How to complete this task -> Determine how many lines in the records hold the word "packets". Return the number alone.

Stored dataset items
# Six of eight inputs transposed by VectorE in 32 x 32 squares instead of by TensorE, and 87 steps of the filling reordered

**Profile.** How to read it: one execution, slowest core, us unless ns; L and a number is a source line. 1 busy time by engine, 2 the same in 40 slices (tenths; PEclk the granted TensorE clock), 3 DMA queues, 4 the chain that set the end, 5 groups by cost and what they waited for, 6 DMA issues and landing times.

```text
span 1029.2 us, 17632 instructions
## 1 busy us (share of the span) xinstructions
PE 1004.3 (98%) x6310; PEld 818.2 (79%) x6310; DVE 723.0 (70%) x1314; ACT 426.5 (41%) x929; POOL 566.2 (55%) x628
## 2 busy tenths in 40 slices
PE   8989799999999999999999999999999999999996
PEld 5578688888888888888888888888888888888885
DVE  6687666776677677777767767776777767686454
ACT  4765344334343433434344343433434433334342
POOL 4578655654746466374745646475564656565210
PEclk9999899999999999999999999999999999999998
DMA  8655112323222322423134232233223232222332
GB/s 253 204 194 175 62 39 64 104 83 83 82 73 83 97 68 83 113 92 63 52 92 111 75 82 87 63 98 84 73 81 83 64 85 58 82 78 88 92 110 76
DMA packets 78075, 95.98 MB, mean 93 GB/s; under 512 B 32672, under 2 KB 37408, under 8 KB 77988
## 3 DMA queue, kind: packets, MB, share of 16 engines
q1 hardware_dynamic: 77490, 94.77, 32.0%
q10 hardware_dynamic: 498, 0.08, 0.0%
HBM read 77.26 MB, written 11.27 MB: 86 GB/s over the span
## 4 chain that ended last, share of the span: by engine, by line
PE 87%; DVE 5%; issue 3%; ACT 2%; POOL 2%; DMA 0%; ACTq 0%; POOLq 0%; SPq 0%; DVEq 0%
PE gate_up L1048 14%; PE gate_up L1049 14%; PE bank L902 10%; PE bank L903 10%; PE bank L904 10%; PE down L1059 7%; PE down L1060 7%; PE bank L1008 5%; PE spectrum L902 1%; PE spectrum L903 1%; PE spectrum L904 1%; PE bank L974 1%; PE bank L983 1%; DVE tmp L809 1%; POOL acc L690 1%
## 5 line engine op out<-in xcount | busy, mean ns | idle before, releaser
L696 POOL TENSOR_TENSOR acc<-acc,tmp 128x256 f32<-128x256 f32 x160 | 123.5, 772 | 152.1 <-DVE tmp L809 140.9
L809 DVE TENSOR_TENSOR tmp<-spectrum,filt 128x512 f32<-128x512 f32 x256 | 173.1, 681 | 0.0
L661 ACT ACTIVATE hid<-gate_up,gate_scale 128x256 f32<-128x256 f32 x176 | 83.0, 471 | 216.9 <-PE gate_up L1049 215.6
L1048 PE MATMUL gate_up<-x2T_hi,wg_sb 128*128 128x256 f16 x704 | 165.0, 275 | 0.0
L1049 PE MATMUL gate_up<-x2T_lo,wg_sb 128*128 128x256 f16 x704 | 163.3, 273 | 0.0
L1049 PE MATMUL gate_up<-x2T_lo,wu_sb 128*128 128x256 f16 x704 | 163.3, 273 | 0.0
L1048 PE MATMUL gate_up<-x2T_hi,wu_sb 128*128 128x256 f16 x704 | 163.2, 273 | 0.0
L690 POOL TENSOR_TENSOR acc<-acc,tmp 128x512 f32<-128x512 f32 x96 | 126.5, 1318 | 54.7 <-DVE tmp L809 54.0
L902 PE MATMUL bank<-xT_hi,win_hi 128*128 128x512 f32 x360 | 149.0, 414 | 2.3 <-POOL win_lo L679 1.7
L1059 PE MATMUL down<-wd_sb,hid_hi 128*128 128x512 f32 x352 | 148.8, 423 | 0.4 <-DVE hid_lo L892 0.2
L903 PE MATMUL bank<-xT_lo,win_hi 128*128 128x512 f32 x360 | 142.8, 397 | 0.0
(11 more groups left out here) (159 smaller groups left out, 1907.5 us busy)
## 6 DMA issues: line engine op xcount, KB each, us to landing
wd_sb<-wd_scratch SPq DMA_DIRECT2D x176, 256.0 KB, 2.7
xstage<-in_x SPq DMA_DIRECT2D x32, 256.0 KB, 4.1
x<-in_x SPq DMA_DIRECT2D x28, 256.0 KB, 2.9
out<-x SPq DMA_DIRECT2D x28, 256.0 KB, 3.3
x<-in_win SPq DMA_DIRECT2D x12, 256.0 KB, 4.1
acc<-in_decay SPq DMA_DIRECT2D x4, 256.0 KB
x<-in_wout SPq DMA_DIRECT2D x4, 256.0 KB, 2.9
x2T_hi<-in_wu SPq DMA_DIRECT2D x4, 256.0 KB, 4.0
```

Response box -> 2